Quase todos os artigos foram escritos pelos próprios editores dos poetas, e combinam o manifesto teórico com a narrativa de dúvidas e acertos em seus próprios projetos, e erros nos dos outros. O ensaio final, de Michael Groden, da editoração, desde os trabalhos pioneiros de Gregg e Bowers até a noção social de "texto" de Jerome McGann, ou as explorações da informática num livro recente como "Scholarly Editing in the Computer Age", de Peter Schillingsburgh.
Dada a falta de edições críticas em nosso país, toda esta discussão pode parecer acadêmica, no mau sentido. Mas basta para um pouco para pensar e cada um de nós terá de reconhecer que a nossa leitura diária, para não falar na formação de uma literatura nacional, está mesmo fundada no mais escorregadio dos terrenos.
Segundo atesta Gabler, o texto de Ulysses –mesmo o texto supostamente corrigido, de 1961– apresentava uma média de nada menos que sete erros por página. Um livro tão cheio de neologismo e idiossincrasias, como "Grande Sertão: Veredas" possivelmene teria o mesmo ou mais.

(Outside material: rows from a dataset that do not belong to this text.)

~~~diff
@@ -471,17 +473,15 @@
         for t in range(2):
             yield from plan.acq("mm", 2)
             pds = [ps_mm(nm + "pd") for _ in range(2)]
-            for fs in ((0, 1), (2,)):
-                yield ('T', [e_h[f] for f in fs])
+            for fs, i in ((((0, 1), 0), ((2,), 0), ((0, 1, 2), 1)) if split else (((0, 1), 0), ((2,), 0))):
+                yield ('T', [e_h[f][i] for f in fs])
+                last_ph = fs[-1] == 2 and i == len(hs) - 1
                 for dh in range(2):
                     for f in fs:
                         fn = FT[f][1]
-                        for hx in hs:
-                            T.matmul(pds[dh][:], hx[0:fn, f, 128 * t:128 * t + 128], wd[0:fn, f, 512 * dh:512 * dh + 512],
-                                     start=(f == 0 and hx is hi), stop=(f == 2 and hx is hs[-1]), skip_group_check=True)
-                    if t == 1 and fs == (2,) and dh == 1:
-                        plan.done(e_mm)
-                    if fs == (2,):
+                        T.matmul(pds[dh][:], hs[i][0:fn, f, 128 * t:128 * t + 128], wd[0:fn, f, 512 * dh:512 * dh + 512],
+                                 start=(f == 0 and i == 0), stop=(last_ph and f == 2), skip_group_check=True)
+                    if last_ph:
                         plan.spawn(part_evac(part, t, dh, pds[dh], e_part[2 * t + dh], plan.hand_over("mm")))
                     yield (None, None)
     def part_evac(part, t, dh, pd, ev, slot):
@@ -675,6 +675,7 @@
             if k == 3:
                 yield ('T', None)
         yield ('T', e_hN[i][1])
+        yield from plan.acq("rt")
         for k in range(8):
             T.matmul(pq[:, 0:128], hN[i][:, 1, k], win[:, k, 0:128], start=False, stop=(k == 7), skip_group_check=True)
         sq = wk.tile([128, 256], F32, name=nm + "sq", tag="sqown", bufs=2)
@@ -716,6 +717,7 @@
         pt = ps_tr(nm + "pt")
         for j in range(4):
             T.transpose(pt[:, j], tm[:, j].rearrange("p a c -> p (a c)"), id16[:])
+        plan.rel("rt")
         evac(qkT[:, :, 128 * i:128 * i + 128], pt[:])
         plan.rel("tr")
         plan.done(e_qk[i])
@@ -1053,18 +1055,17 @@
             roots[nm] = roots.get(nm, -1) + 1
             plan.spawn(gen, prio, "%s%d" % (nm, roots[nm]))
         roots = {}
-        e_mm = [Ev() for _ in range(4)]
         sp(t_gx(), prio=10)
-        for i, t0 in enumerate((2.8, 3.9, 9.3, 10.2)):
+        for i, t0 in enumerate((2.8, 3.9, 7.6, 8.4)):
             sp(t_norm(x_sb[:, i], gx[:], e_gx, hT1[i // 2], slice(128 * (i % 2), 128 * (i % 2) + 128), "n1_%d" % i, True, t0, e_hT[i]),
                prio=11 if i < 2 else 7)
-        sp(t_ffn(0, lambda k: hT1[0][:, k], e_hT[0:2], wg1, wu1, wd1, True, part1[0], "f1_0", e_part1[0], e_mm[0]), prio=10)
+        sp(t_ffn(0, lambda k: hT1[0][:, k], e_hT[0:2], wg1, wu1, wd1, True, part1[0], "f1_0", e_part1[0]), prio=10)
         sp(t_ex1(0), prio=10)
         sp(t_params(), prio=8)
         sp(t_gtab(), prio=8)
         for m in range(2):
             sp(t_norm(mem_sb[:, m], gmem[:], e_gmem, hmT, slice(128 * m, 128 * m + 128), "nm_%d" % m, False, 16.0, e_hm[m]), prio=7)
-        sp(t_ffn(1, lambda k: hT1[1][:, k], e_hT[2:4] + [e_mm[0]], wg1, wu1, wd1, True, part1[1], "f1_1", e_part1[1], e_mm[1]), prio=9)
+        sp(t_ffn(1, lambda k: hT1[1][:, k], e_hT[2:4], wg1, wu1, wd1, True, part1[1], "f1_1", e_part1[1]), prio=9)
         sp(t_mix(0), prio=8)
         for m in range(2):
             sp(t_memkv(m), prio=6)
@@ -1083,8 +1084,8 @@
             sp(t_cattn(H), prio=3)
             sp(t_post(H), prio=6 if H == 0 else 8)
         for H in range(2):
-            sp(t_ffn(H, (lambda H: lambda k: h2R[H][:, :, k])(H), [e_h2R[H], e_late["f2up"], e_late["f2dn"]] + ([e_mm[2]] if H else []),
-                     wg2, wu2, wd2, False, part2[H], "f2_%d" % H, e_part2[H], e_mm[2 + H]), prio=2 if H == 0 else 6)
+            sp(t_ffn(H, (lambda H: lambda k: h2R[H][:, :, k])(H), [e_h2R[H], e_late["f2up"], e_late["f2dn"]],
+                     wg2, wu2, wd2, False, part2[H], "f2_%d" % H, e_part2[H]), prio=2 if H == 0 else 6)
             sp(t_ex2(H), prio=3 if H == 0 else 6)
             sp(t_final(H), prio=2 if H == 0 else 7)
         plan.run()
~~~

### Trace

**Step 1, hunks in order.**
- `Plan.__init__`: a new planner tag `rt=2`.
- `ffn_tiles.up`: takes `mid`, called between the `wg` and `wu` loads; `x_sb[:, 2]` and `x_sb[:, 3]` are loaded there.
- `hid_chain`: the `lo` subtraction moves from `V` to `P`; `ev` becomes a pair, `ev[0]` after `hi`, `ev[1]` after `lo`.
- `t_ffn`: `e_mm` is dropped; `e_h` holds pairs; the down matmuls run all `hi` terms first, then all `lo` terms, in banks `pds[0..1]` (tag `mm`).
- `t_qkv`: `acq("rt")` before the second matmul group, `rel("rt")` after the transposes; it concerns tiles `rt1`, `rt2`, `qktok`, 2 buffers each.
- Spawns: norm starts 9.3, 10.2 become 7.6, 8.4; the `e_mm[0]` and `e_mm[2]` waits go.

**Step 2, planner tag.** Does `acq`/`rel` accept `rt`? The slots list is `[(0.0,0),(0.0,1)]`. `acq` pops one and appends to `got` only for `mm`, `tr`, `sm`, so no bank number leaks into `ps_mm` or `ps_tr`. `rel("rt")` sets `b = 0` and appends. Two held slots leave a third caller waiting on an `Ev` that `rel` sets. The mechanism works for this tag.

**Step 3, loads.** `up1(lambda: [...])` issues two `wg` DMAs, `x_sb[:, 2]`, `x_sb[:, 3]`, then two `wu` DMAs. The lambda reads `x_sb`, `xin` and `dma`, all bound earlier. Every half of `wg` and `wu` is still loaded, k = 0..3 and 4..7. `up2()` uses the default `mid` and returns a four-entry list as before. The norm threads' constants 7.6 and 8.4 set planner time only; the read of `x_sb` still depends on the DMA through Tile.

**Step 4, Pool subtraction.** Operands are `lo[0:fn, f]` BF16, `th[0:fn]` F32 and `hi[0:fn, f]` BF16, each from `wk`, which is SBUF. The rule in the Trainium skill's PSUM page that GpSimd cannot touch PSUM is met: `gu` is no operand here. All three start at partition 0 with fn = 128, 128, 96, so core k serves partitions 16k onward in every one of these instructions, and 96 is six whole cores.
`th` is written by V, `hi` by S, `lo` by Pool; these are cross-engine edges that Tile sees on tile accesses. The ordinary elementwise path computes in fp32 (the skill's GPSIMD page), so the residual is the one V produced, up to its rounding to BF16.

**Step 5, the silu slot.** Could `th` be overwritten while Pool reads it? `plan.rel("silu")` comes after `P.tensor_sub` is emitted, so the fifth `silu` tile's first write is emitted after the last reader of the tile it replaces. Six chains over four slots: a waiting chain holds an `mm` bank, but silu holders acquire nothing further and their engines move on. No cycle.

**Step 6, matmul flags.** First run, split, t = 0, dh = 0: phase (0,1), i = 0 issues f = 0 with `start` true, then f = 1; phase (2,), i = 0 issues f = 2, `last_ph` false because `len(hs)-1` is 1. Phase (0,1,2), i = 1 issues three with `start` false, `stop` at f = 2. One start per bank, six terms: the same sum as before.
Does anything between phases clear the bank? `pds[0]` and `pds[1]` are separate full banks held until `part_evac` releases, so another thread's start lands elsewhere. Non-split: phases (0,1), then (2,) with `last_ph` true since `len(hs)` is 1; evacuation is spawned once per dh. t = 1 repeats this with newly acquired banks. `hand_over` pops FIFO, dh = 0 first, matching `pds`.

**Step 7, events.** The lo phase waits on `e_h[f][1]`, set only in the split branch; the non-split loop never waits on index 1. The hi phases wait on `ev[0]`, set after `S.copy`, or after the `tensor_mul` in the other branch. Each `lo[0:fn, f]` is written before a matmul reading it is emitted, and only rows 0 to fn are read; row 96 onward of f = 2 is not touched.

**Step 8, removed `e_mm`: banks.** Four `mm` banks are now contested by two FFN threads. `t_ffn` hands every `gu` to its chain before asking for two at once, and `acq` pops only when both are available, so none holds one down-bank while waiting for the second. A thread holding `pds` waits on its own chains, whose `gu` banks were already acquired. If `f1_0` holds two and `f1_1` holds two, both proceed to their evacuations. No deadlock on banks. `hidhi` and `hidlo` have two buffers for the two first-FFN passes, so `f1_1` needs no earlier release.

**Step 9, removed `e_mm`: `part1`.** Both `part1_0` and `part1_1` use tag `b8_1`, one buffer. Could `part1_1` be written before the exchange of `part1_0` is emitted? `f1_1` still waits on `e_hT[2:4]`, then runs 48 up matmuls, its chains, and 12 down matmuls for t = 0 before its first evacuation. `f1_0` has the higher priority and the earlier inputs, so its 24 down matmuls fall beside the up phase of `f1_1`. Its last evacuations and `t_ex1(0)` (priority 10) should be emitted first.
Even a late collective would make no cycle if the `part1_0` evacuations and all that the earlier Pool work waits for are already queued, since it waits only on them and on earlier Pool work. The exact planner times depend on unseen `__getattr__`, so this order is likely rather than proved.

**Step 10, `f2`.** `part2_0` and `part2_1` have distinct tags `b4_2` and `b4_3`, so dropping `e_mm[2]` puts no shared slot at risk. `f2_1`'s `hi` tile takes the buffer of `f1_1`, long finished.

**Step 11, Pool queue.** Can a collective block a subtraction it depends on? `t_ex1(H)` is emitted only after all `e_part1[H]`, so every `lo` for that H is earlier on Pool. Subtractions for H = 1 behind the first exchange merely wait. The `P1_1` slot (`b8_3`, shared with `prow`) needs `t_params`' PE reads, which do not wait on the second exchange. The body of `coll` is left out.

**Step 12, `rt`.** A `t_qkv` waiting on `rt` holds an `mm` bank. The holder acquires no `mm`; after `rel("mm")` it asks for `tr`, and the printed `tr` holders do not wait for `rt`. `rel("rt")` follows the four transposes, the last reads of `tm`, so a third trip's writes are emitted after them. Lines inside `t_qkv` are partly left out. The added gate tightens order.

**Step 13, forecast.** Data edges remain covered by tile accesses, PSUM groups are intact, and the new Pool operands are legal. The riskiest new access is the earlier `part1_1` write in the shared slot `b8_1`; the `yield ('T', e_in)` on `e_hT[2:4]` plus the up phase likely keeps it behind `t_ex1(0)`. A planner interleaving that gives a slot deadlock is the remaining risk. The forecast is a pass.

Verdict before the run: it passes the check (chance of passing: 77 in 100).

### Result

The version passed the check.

Salvo um ou outro projeto isolado (entre eles, os da Coleção Unesco, de circulação restrita; ou "Os Sertões", editador por Walnice Galvão; ou alguns trabalhos da Fundação Casa de Rui Barbosa), nossa literatura permanece dormindo feliz nos seus erros, seus cortes, suas adaptações e acidentes de impressão. Nós simplesmente não sabemos o que estamos lendo, mas há motivos para se suspeitar que não seja tudo do bom e do melhor.
"Já que contamos com um número suficiente de impressoras, com bastante papel e bastante tinta, é simplesmente uma estupidez que não se possa ter as edições que se quer." Apesar do tom de deafio, a verdade é que nem Ezra Pound conseguiu fazer a edição que ele queria dos poemas traduzidos de Guido Cavalcanti.
Já que aqui não contamos nem com um número suficiente de impressoras, nem de papel, nem de tinta, seria demais exigir as edições que se quer; também os entraves do mercado editorial, no Brasil, são muito diferentes dos da Inglaterra nas primeiras décadas do século. Mas identificar os problemas já é alguma coisa. A solução de um problema começa na pergunta, e essa coletânea sugere, para nós, um número razoável de boas perguntas, para as quais ficamos devendo boas, razoáveis –ou simplesmente alguma resposta.